Common Types and Features

This category includes, among others:

  • Wall grills with adjustable charcoal racks—space-saving and for direct heat.
  • Monoblock charcoal grills with hoods for even heat distribution.
  • Gas-steam grills and steam grills combining moisture and heat.
  • Rotisseries and chicken roasters in various capacities.
  • Doner and kebab vertical spits plus accessories like spit holders, drip trays, and slicers.

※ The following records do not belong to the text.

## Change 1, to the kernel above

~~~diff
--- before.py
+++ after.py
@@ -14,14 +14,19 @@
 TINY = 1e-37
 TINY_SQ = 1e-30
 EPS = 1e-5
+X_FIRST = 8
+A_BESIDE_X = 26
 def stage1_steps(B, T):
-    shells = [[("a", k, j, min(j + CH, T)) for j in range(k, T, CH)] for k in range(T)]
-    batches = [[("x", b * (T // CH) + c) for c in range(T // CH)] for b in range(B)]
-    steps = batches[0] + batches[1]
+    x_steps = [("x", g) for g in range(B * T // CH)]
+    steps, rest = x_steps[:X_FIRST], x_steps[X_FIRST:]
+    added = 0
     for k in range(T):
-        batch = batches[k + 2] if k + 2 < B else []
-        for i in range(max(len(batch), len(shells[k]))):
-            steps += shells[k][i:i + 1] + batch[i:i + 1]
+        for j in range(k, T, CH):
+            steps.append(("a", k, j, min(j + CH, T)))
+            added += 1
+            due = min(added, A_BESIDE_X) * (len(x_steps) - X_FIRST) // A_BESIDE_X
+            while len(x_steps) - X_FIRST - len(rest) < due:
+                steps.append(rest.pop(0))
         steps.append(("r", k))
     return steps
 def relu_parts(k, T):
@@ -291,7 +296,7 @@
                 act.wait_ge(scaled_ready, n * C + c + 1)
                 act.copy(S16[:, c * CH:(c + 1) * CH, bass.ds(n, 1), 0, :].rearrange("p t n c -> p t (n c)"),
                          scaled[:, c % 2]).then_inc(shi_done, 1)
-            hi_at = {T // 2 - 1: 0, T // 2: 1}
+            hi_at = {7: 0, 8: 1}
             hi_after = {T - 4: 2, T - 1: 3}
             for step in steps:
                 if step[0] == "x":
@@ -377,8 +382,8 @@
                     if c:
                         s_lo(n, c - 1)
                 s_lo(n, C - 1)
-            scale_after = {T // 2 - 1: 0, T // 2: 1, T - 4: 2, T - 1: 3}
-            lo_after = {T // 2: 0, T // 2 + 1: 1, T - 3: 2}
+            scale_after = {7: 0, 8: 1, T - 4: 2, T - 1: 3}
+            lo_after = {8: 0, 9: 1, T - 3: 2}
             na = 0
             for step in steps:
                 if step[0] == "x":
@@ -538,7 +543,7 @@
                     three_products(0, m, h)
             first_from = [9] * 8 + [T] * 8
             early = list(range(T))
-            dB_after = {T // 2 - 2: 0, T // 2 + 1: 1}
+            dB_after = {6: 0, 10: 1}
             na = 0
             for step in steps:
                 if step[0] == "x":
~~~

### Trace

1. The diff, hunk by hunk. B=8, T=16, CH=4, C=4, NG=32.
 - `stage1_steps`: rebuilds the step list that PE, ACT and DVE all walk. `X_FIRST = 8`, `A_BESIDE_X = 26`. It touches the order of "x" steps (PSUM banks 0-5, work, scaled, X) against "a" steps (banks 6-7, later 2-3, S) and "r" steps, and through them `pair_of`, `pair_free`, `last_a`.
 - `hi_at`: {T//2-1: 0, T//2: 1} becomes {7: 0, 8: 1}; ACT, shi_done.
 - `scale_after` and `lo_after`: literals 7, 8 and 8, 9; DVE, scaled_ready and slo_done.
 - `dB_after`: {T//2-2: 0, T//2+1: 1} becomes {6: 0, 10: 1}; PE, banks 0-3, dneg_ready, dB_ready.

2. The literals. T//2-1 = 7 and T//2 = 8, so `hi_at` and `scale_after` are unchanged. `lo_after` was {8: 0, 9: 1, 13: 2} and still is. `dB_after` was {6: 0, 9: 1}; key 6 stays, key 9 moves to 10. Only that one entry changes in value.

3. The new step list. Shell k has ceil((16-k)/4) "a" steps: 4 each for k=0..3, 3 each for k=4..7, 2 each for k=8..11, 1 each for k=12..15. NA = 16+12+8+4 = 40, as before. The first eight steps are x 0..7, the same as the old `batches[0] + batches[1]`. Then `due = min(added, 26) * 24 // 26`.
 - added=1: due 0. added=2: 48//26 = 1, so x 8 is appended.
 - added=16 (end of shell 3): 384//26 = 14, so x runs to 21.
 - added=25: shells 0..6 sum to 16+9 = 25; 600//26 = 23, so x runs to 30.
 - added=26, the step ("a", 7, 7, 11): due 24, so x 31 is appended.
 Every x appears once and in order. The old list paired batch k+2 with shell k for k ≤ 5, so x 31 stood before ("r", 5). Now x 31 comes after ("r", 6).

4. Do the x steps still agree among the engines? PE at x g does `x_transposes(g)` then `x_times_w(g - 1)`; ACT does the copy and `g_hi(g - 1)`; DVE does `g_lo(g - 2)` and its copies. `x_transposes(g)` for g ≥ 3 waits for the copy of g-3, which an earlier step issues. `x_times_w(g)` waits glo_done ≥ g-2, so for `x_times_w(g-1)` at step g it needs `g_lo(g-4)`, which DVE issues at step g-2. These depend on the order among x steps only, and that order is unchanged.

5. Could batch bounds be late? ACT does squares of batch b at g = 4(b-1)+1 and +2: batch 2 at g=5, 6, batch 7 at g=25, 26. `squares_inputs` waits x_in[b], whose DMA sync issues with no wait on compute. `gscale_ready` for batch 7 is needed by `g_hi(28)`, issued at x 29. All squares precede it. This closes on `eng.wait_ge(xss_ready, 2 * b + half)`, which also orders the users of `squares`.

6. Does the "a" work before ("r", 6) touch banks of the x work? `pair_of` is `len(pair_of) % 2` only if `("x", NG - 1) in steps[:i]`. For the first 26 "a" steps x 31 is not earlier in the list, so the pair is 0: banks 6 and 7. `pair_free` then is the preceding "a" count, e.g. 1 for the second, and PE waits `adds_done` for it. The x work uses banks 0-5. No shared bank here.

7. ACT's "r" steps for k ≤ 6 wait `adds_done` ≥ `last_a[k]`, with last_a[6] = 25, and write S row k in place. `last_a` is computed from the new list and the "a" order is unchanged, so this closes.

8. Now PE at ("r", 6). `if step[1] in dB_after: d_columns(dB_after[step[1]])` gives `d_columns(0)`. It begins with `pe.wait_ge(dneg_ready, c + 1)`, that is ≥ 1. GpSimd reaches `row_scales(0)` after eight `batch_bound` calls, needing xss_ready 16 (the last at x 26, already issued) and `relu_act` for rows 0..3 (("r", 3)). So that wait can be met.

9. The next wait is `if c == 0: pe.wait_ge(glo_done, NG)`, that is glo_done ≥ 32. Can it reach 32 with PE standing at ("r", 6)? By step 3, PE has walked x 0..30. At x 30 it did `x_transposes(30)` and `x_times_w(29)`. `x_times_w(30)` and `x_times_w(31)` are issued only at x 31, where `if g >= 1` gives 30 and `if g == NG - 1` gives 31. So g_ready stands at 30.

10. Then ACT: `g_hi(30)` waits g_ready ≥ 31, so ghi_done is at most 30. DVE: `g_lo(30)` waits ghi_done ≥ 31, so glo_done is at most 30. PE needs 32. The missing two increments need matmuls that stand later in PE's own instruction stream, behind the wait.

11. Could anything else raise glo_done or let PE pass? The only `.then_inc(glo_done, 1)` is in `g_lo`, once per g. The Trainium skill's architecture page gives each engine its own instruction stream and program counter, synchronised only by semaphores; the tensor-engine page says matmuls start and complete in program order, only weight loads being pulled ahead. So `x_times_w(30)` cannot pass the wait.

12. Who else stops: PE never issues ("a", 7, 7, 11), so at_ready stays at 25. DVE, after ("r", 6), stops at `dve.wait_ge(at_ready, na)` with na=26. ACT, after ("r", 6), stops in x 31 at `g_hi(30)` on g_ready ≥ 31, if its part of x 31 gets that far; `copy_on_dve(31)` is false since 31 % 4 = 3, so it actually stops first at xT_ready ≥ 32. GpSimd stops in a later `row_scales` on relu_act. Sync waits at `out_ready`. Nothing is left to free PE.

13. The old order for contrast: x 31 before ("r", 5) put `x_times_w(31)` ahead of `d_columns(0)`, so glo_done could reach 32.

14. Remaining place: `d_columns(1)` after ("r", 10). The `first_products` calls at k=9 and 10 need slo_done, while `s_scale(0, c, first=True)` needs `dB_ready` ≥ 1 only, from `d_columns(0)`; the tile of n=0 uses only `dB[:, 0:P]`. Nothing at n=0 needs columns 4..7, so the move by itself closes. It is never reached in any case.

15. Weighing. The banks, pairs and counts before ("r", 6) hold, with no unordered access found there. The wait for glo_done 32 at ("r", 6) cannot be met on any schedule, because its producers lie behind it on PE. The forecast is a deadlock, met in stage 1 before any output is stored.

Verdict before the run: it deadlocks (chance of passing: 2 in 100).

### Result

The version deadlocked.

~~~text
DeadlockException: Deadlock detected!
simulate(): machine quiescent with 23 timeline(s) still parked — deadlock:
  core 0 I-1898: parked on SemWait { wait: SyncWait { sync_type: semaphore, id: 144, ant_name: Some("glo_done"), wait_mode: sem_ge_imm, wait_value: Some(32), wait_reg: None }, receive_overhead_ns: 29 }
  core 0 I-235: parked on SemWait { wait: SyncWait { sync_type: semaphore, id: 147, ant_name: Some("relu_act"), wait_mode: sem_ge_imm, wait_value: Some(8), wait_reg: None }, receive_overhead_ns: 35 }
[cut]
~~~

Practical Benefits in Daily Operations

Professional kebab and snack equipment enhances process stability: standardised cooking times, consistent portions, and reduced staffing needs during peak hours. Robust stainless steel housings and service-friendly designs minimise downtime. Additionally, choosing the right energy type and size allows adaptation to menu offerings and guest volumes—from small takeaways to large events.

We recommend coordinating equipment selection with kitchen layout, ventilation, and hygiene concepts to ensure safe, efficient workflows and maximise equipment lifespan. Our range is tailored to the specific demands of CHR/HORECA and offers suitable solutions for every performance level.